------ Supplied data ------

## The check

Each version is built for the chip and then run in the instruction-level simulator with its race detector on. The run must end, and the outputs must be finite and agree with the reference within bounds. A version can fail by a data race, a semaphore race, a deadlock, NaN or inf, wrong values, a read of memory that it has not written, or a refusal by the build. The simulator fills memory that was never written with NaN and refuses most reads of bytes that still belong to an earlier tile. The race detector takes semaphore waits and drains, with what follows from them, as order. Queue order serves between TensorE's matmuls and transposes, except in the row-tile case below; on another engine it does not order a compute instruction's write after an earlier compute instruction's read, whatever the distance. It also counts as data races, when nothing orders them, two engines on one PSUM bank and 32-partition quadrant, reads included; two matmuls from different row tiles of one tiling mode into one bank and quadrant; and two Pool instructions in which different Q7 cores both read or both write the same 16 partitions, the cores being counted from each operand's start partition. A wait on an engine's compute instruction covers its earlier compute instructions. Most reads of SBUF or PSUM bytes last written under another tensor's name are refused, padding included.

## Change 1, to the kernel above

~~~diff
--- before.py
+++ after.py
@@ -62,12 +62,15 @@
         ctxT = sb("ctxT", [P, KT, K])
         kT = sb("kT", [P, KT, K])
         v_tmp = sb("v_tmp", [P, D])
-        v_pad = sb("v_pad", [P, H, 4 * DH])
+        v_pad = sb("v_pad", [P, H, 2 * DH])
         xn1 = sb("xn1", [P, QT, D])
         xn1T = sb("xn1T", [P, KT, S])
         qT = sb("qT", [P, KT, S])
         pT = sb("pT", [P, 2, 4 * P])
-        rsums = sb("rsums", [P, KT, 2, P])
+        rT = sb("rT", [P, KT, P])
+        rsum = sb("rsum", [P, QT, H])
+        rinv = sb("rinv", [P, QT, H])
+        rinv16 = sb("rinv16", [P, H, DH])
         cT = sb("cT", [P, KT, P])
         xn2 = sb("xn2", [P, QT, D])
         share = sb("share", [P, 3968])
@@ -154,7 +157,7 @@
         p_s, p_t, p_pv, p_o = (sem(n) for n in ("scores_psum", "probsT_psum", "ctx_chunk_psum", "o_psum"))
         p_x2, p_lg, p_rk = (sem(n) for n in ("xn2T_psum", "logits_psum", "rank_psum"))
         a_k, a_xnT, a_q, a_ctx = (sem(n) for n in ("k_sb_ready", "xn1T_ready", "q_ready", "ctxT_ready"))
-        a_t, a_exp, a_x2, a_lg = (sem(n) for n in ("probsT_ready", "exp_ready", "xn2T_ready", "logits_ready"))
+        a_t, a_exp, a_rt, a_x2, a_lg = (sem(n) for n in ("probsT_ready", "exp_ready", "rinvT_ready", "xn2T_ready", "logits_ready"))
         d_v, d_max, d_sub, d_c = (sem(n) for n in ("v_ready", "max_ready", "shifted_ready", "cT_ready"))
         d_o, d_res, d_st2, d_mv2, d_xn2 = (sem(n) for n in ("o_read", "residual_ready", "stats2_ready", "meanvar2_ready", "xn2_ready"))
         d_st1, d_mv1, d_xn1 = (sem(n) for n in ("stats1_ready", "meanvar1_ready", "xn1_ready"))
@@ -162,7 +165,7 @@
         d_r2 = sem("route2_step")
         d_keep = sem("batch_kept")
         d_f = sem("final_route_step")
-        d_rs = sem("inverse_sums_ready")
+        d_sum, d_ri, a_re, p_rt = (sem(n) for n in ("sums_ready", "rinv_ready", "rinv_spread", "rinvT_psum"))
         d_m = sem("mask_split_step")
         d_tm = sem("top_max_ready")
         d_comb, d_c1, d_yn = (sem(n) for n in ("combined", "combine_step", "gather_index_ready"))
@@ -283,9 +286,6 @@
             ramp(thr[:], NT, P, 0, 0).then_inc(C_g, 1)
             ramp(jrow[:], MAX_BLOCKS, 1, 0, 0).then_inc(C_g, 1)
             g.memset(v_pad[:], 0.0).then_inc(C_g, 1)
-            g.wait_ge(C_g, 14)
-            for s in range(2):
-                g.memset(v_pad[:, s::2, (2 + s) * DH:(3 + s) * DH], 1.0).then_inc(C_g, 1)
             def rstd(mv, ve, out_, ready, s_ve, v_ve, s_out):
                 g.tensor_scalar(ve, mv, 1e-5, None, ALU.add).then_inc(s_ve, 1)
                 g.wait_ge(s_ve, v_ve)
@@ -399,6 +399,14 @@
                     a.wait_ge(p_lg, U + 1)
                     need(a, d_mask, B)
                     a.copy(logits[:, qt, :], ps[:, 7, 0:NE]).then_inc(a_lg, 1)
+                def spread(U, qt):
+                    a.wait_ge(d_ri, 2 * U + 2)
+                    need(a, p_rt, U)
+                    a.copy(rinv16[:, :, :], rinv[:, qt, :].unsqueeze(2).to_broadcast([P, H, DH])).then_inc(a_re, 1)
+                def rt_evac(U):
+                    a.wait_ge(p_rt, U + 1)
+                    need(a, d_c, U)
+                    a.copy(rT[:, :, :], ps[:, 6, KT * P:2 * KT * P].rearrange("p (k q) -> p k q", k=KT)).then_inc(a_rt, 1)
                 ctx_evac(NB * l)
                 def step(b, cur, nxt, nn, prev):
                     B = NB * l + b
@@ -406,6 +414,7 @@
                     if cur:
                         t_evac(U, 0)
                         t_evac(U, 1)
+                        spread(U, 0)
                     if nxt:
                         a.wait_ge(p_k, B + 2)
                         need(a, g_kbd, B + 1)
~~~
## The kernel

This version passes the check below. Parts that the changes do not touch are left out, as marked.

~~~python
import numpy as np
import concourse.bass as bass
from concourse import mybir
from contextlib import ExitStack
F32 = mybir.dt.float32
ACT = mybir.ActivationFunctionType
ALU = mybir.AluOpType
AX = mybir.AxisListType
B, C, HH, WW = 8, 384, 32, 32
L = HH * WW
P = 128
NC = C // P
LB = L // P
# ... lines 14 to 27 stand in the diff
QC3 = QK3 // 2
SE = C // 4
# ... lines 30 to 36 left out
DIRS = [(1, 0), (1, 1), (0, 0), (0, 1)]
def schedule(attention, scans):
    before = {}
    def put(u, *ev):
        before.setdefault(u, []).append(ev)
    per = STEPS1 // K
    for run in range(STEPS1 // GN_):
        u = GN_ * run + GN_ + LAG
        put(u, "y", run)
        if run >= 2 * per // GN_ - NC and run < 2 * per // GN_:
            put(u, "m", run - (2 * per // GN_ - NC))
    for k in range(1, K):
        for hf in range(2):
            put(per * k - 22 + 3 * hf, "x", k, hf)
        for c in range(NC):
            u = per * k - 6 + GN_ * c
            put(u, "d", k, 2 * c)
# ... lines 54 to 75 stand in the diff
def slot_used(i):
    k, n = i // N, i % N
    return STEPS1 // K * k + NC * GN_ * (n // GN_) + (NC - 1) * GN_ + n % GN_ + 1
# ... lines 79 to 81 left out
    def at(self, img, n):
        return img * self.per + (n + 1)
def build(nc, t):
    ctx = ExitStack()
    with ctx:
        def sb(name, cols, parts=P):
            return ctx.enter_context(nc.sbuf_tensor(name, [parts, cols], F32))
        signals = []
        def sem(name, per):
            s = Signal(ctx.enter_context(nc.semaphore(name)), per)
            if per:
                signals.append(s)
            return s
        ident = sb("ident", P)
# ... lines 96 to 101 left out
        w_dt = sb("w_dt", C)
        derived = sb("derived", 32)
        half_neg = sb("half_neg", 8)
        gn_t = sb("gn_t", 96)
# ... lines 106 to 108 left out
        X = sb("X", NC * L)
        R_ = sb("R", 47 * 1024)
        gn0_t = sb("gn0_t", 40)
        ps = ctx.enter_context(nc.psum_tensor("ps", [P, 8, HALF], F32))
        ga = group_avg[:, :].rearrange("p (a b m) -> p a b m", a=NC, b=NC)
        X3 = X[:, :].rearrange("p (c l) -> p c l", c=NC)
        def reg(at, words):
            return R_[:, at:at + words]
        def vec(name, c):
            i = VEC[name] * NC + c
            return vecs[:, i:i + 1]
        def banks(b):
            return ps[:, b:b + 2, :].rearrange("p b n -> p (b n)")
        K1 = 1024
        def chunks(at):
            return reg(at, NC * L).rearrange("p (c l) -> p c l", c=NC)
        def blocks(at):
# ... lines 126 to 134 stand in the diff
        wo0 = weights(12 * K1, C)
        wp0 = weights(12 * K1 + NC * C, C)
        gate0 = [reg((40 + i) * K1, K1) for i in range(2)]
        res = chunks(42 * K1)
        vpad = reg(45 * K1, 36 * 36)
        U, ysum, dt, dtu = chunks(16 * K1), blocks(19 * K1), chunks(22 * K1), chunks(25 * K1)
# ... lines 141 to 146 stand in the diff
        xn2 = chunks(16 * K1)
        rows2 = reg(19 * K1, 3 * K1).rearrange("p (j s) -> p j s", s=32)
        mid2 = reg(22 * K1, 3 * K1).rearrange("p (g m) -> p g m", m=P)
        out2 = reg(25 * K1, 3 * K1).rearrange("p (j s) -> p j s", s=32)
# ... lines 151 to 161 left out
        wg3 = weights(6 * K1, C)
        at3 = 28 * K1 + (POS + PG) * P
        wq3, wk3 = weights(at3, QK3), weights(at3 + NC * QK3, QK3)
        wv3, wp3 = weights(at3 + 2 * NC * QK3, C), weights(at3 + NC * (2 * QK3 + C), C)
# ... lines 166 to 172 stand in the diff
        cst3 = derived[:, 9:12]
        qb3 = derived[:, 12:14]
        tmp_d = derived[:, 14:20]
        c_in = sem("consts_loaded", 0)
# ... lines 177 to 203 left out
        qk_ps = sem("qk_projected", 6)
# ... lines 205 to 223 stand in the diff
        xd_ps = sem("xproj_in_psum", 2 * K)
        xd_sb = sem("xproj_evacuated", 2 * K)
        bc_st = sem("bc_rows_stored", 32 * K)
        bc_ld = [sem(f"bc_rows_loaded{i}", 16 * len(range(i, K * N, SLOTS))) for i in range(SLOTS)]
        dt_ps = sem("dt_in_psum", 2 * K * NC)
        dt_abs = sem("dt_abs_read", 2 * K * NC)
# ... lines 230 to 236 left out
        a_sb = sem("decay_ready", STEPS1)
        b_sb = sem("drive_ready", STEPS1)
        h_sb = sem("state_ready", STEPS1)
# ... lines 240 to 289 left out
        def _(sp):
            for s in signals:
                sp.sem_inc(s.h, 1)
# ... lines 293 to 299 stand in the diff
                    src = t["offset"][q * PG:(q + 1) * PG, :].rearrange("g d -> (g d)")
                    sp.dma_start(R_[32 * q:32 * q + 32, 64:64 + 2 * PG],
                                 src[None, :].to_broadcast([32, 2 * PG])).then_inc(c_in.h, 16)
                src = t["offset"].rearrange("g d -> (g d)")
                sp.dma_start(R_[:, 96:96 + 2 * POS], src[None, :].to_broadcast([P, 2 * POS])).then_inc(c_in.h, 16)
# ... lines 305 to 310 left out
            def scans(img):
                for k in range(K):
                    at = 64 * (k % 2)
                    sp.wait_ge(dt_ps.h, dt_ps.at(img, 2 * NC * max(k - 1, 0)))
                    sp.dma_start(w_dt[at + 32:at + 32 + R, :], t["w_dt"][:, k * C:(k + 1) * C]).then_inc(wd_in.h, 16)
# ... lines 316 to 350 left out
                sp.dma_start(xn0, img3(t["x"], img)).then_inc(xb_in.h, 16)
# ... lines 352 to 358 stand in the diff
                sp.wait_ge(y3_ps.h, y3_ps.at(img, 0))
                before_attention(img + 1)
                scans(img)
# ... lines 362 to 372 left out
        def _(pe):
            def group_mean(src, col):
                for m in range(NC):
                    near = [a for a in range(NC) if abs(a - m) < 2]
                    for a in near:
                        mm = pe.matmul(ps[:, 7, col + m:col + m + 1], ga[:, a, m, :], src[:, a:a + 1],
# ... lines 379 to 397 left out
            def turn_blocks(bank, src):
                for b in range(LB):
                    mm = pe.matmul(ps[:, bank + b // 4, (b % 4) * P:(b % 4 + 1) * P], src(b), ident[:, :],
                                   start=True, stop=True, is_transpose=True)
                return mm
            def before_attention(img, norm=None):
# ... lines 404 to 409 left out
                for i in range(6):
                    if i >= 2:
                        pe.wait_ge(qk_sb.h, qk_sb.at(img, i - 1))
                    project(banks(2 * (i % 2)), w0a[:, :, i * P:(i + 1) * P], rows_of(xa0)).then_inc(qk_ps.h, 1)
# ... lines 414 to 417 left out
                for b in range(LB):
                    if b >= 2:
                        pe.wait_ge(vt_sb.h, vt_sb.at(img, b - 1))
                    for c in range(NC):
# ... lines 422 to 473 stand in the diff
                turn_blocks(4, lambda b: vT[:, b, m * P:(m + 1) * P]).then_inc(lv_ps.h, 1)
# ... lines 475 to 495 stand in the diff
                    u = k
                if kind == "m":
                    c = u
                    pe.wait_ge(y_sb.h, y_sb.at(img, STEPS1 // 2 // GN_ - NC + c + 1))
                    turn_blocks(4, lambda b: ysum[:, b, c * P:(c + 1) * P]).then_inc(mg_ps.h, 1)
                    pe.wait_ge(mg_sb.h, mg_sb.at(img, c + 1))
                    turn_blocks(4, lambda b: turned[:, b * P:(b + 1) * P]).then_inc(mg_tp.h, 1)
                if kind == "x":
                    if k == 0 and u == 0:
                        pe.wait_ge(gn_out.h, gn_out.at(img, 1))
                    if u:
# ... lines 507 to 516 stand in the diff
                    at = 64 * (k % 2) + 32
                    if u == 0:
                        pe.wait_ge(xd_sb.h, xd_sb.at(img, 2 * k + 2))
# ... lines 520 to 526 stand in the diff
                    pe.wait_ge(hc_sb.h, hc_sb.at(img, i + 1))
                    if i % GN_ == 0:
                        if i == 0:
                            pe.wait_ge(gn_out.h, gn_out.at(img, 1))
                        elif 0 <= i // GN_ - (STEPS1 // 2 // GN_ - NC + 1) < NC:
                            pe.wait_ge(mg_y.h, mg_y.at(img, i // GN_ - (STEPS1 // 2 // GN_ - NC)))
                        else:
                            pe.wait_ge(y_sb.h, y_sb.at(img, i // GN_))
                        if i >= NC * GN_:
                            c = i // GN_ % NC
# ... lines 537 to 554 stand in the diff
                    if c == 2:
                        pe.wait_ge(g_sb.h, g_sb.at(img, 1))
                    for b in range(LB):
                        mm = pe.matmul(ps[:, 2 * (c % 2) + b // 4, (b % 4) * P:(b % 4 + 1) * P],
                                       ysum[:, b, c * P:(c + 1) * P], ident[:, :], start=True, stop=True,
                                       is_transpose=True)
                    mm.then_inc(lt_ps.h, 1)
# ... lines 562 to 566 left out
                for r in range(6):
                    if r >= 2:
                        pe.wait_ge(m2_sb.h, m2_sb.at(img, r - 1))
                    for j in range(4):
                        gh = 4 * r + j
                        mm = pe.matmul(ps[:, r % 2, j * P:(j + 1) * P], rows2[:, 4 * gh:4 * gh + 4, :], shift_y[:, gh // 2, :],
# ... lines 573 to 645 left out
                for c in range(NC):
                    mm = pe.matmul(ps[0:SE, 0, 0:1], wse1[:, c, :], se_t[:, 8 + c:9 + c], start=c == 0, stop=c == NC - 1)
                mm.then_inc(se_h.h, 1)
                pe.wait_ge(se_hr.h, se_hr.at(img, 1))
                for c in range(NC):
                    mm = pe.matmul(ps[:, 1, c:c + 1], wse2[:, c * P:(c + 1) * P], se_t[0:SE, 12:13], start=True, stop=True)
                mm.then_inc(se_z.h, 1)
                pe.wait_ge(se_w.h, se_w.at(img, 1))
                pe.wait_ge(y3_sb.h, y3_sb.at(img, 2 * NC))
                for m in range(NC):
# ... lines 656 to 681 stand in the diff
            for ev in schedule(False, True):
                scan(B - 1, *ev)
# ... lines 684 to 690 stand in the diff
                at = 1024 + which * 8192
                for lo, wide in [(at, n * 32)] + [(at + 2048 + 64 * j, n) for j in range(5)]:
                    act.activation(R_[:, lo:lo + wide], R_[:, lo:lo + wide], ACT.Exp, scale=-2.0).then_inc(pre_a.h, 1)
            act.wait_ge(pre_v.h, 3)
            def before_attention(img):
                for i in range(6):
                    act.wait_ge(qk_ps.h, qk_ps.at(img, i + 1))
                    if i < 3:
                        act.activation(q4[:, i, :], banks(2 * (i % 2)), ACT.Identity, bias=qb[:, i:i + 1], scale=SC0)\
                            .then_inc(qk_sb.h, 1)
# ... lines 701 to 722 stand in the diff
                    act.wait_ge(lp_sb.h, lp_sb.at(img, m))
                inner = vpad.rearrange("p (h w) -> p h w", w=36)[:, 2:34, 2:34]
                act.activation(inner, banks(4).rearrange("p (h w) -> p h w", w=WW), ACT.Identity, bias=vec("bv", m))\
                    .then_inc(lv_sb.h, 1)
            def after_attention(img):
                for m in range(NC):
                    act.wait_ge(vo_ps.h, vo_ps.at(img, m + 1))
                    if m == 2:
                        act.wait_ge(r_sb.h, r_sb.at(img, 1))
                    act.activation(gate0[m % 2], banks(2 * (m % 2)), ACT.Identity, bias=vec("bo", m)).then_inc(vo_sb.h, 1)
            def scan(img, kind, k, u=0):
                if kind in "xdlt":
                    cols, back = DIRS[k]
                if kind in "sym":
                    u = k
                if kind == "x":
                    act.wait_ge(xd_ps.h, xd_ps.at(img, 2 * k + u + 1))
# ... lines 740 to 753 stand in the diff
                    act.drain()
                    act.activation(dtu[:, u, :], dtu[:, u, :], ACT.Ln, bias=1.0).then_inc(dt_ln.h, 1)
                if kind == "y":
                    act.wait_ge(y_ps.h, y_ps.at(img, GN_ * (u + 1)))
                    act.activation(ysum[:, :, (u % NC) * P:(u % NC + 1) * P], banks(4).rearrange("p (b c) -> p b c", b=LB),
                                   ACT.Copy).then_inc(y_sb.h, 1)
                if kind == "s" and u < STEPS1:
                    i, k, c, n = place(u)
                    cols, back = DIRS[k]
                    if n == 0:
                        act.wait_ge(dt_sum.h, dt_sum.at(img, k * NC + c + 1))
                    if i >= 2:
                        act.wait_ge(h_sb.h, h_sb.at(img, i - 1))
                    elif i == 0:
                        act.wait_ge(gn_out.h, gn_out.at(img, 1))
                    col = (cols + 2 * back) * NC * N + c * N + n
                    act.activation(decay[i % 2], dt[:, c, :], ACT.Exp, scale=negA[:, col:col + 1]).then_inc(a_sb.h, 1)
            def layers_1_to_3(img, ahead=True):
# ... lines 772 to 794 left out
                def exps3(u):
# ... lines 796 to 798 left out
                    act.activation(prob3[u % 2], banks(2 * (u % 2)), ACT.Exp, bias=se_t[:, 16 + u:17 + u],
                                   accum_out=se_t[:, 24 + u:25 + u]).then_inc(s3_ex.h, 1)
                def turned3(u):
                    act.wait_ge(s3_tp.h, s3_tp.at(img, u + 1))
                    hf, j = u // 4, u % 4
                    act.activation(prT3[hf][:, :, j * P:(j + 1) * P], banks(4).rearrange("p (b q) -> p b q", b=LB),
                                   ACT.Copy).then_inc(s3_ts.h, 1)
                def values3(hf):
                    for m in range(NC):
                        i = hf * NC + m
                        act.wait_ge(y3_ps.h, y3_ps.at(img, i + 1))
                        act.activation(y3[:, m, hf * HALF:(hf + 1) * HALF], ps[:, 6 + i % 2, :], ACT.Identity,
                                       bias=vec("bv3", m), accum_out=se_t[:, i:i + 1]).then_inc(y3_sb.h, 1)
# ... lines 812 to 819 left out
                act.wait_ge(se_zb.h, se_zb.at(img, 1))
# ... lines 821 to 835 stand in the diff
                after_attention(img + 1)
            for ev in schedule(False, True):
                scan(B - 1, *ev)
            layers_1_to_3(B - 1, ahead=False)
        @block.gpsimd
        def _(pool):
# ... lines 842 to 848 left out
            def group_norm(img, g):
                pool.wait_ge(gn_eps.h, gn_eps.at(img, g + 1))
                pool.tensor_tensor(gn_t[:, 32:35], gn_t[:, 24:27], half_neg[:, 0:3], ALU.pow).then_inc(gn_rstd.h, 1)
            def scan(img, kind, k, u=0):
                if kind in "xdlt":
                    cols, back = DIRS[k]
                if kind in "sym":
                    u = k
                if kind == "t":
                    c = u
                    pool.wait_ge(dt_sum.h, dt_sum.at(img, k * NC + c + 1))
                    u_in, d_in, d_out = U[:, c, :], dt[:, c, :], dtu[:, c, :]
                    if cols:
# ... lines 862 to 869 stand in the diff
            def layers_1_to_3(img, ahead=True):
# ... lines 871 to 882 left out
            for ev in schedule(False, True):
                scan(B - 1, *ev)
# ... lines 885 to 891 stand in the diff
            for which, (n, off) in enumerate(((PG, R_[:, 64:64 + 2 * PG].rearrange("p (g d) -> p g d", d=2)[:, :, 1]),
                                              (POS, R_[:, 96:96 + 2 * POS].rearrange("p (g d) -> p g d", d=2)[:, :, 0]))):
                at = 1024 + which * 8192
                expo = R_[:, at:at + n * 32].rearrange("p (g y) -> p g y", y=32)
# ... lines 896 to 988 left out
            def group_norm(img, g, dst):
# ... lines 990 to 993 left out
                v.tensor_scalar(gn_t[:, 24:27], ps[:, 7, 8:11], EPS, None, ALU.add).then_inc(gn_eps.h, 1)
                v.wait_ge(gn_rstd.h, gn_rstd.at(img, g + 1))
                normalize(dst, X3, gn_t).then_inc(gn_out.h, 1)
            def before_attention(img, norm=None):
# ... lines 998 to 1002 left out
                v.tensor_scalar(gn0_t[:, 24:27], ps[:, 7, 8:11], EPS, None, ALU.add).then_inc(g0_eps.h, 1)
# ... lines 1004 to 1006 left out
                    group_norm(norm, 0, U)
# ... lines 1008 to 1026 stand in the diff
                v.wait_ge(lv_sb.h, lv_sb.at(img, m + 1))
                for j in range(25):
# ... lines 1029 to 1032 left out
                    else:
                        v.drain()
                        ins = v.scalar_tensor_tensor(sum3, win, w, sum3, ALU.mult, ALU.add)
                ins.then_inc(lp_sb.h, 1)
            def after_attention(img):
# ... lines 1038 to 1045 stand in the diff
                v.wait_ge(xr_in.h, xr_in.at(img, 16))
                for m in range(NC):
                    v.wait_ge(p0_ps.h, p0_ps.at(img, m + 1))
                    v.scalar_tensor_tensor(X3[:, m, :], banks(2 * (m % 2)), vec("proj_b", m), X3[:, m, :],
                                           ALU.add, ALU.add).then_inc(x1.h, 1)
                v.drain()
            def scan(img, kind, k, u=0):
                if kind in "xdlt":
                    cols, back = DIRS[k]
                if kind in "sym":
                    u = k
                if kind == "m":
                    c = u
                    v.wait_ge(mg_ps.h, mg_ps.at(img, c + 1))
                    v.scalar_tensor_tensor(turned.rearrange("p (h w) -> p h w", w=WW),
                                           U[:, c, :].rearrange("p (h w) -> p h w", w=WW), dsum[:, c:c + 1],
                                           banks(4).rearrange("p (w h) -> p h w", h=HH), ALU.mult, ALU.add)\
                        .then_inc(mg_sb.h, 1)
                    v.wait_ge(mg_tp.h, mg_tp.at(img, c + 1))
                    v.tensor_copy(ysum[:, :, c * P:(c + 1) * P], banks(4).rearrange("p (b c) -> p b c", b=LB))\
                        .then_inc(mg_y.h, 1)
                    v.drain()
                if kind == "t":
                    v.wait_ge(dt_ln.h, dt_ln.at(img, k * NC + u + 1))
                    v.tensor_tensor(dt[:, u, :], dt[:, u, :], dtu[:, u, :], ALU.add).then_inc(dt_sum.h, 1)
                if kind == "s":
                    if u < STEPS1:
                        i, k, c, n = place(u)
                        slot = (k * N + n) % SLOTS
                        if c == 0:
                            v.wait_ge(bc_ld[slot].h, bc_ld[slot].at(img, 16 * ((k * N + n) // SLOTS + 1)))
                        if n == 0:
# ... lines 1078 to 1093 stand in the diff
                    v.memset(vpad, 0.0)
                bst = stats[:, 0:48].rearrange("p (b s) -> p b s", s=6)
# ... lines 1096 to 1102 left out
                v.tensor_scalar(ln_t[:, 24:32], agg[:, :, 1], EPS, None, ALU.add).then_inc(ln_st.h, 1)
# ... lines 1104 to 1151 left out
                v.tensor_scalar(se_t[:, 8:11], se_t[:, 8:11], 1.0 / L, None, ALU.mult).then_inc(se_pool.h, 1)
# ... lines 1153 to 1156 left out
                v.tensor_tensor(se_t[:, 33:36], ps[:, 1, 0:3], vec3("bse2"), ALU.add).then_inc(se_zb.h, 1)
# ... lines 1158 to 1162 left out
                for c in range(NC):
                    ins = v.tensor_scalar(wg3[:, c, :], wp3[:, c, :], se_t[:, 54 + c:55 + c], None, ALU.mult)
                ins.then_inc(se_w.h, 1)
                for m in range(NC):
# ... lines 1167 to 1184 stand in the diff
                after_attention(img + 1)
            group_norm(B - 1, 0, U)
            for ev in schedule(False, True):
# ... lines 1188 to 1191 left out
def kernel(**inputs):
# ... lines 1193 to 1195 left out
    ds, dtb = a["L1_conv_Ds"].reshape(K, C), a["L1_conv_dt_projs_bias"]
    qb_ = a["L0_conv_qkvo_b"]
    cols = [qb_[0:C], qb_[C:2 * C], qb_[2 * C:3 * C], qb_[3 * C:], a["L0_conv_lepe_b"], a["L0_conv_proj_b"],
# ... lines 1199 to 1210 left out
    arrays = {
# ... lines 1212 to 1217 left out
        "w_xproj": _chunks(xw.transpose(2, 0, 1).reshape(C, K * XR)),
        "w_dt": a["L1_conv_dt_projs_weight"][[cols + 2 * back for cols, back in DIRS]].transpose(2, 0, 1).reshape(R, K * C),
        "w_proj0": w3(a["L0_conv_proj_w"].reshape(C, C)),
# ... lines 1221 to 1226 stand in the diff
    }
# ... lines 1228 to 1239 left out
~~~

------

**Action item:** Return every line from the one holding "group_norm(B - 1, 0, U)" through the end of the data, exactly as it appears, with both ends kept and nothing else.

**Completed task:**
            group_norm(B - 1, 0, U)
            for ev in schedule(False, True):
# ... lines 1188 to 1191 left out
def kernel(**inputs):
# ... lines 1193 to 1195 left out
    ds, dtb = a["L1_conv_Ds"].reshape(K, C), a["L1_conv_dt_projs_bias"]
    qb_ = a["L0_conv_qkvo_b"]
    cols = [qb_[0:C], qb_[C:2 * C], qb_[2 * C:3 * C], qb_[3 * C:], a["L0_conv_lepe_b"], a["L0_conv_proj_b"],
# ... lines 1199 to 1210 left out
    arrays = {
# ... lines 1212 to 1217 left out
        "w_xproj": _chunks(xw.transpose(2, 0, 1).reshape(C, K * XR)),
        "w_dt": a["L1_conv_dt_projs_weight"][[cols + 2 * back for cols, back in DIRS]].transpose(2, 0, 1).reshape(R, K * C),
        "w_proj0": w3(a["L0_conv_proj_w"].reshape(C, C)),
# ... lines 1221 to 1226 stand in the diff
    }
# ... lines 1228 to 1239 left out
~~~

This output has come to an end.